EXERCISE INSTRUCTIONS :: Scan the entries below for the word "xrow" and copy every line where it turns up.

**** INPUT MATERIAL

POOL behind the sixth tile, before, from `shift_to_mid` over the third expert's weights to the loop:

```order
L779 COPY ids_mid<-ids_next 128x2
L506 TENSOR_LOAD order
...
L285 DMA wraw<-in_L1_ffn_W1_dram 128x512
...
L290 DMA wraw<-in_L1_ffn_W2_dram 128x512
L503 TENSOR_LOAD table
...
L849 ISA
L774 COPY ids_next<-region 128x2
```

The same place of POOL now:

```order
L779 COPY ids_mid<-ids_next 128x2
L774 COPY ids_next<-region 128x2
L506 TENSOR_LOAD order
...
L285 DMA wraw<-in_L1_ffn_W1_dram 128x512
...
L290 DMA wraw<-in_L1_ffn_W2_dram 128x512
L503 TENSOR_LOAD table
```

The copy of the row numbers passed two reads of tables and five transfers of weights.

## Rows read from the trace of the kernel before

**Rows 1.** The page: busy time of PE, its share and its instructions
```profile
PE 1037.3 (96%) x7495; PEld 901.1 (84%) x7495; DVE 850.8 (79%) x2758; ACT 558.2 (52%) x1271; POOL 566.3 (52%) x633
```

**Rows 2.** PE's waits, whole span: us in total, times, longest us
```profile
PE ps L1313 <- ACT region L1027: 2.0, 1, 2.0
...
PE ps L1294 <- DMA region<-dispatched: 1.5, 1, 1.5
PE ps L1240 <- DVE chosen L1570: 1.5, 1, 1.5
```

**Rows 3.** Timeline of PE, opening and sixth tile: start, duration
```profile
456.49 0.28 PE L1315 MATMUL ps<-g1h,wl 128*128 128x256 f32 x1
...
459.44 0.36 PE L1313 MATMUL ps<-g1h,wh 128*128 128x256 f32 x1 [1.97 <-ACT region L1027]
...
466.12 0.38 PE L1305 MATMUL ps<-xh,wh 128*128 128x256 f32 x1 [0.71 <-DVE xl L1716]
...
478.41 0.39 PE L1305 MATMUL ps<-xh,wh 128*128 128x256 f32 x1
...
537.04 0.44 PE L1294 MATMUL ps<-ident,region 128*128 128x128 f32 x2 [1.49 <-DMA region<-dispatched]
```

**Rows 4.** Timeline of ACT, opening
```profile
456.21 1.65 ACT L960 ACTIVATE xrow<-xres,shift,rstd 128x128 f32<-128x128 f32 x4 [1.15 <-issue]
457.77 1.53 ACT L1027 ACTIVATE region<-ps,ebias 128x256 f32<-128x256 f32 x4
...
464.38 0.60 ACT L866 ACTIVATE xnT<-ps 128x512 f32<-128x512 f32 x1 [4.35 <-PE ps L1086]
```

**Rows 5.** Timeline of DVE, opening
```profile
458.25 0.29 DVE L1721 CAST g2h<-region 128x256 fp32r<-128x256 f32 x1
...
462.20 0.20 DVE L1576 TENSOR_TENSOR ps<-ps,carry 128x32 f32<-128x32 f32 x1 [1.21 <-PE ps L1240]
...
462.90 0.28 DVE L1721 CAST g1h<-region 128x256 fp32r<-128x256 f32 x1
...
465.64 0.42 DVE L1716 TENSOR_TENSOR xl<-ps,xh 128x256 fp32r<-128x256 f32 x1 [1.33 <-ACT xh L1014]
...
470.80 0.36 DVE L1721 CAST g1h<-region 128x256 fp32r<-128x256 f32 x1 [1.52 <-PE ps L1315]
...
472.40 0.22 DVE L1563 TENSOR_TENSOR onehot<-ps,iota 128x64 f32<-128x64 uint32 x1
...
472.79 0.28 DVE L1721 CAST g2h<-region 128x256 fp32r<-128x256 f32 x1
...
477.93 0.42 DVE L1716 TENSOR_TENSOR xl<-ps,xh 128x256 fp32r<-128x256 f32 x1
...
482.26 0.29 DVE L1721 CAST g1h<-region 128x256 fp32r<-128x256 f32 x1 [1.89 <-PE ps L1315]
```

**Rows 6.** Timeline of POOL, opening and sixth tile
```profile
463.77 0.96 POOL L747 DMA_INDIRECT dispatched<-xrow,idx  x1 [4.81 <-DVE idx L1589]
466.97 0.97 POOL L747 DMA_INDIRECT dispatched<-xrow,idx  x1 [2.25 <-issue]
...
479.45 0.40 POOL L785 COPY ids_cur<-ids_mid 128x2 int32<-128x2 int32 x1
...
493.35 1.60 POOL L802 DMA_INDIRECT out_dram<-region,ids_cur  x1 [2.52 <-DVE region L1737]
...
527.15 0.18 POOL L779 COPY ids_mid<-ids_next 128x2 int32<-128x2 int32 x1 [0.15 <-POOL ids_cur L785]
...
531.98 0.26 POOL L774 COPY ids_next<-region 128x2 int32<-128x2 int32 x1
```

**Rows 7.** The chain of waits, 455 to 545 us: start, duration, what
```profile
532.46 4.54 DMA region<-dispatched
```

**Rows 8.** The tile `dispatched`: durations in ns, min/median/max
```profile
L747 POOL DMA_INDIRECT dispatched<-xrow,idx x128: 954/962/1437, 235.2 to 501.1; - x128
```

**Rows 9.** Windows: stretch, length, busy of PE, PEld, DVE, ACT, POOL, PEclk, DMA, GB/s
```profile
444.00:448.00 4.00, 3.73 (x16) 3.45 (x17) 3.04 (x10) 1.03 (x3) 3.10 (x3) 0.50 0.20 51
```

********

SOLUTION FOR THIS PROBLEM ::
456.21 1.65 ACT L960 ACTIVATE xrow<-xres,shift,rstd 128x128 f32<-128x128 f32 x4 [1.15 <-issue]
463.77 0.96 POOL L747 DMA_INDIRECT dispatched<-xrow,idx  x1 [4.81 <-DVE idx L1589]
466.97 0.97 POOL L747 DMA_INDIRECT dispatched<-xrow,idx  x1 [2.25 <-issue]
L747 POOL DMA_INDIRECT dispatched<-xrow,idx x128: 954/962/1437, 235.2 to 501.1; - x128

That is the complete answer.